Department of Molecular and Cellular Pathology of Alcohol, Príncipe Felipe Research Center, Valencia, Spain.
Alcohol Clin Exp Res. 2017 Jul;41(7):1257-1270. doi: 10.1111/acer.13416. Epub 2017 Jun 5.
We previously showed that, by activating innate immune receptors Toll-like 4 (TLR4), adolescent intermittent ethanol (EtOH) exposure causes neuroinflammation, myelin damage, and behavioral dysfunctions. Recent findings reveal that clinically used opioid antagonists naltrexone (NT) and naloxone (NX) inhibit opioid-induced TLR4 signaling and that NT, NX, and nalmefene (NF), the 6-methylene derivative of NX, are able to reduce alcohol drinking escalation.

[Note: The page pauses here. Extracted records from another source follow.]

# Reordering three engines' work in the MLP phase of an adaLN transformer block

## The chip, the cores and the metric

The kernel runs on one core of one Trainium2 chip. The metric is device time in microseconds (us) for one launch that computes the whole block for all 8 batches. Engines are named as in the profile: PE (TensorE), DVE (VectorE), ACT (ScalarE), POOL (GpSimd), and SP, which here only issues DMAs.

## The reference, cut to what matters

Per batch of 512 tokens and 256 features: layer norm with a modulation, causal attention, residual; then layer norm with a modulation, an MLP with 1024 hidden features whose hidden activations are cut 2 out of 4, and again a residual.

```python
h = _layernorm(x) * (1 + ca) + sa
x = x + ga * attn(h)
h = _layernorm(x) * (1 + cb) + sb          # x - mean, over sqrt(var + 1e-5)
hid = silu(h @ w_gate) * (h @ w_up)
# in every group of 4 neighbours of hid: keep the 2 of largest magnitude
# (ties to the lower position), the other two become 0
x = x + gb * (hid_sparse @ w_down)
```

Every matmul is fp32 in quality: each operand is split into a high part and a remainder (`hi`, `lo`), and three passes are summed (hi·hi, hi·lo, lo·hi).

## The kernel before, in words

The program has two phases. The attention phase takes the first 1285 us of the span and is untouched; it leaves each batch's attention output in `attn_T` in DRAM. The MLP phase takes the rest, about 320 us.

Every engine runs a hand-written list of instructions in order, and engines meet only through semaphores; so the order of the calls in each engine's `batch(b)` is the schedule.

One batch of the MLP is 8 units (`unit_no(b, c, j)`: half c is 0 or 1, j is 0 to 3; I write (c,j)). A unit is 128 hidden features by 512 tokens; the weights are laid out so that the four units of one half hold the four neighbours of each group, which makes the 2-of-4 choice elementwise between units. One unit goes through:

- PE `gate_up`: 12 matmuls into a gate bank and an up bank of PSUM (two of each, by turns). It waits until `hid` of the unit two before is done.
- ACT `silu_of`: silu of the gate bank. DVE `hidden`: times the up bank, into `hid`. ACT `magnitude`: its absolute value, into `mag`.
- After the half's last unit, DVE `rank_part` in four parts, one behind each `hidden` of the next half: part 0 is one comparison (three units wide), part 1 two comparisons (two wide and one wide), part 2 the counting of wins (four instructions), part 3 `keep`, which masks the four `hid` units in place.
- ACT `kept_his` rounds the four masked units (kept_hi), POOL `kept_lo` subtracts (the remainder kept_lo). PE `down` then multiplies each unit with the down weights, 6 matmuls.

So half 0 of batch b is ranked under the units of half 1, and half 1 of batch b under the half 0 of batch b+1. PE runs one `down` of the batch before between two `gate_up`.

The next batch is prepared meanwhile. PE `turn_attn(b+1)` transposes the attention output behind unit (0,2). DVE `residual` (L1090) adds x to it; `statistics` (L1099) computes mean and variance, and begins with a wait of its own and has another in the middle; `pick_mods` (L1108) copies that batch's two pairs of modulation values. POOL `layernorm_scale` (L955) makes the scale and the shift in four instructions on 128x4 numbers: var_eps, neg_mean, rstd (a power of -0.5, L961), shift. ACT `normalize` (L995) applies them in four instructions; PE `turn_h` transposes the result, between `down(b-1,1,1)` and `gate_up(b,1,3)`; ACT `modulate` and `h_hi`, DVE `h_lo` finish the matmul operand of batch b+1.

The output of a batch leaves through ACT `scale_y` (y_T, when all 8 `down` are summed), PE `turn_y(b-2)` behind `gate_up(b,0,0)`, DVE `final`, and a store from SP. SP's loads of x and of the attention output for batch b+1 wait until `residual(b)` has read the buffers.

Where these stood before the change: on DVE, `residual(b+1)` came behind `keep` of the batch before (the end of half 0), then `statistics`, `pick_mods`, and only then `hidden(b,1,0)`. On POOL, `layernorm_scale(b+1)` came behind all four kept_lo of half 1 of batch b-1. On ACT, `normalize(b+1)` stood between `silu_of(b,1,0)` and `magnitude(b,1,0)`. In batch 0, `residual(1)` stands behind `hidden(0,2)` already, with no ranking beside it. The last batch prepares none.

NF (0.1 mg/kg, intraperitoneally) was injected 1 hour prior to EtOH (3 g/kg, intraperitoneally) following intermittent treatment in female (PND35) adolescent mice. Inflammatory molecules, myelin proteins, and apoptotic markers were assessed in the prefrontal cortex (PFC) and striatum/nucleus accumbens (STR/NAcc). The effect of NF on alcohol drinking preference was evaluated in both the wild-type and TLR4 knockout (KO) adolescent mice. Using astroglial cells, the inhibitory potential of NT, NX, and NF on lipopolysaccharide (LPS), or the EtOH-triggered TLR4 response, was compared.
Our findings indicate that NF prevents the up-regulation of cytokines (IL-1β, IL-17A, TNF-α), chemokines (MCP-1, MIP-1, KC), and pro-inflammatory mediators (iNOS, COX-2), along with myelin damage and apoptotic events, in both PFC and STR/NAcc. NF also abolishes EtOH-induced escalation of alcohol preference/consumption, but has no effect when administered to TLR4-KO mice. In vitro experiments indicate that NX and NF inhibit TLR4 activation upon LPS or EtOH stimulation. Immunofluorescence studies and lipid rafts isolation show that NF is able to prevent TLR4 translocation to lipid rafts/caveolae in astrocytes.
These results suggest that NF prevents neuroinflammation and brain damage by blocking the TLR4 response and also support the role of central pro-inflammatory immune signaling in the modulation of alcohol consumption/addiction.
我们之前的研究表明,通过激活先天免疫受体 Toll 样受体 4(TLR4),青少年间歇性乙醇(EtOH)暴露会导致神经炎症、髓鞘损伤和行为功能障碍。最近的研究结果表明,临床上使用的阿片受体拮抗剂纳曲酮(NT)和纳洛酮(NX)可抑制阿片诱导的 TLR4 信号转导,并且 NT、NX 和纳美芬(NF),NX 的 6-亚甲基衍生物,能够减少酒精摄入的增加。
NF(0.1mg/kg,腹腔内注射)在雌性(PND35)青少年小鼠间歇性治疗后 1 小时预先给予 EtOH(3g/kg,腹腔内注射)。在额皮质(PFC)和纹状体/伏隔核(STR/NAcc)中评估炎症分子、髓鞘蛋白和凋亡标志物。NF 对青少年野生型和 TLR4 敲除(KO)小鼠饮酒偏好的影响进行了评估。使用星形胶质细胞,比较了 NT、NX 和 NF 对脂多糖(LPS)或 EtOH 触发的 TLR4 反应的抑制潜力。
我们的研究结果表明,NF 可防止细胞因子(IL-1β、IL-17A、TNF-α)、趋化因子(MCP-1、MIP-1、KC)和促炎介质(iNOS、COX-2)在上皮细胞和 STR/NAcc 中的上调,以及髓鞘损伤和凋亡事件。NF 还可消除 EtOH 诱导的酒精偏好/消耗增加,但在给予 TLR4-KO 小鼠时无影响。体外实验表明,NX 和 NF 可抑制 LPS 或 EtOH 刺激时 TLR4 的激活。免疫荧光研究和脂质筏分离表明,NF 能够阻止 TLR4 在星形胶质细胞中向脂质筏/小窝易位。
这些结果表明,NF 通过阻断 TLR4 反应来防止神经炎症和脑损伤,并支持中枢促炎免疫信号在调节酒精摄入/成瘾中的作用。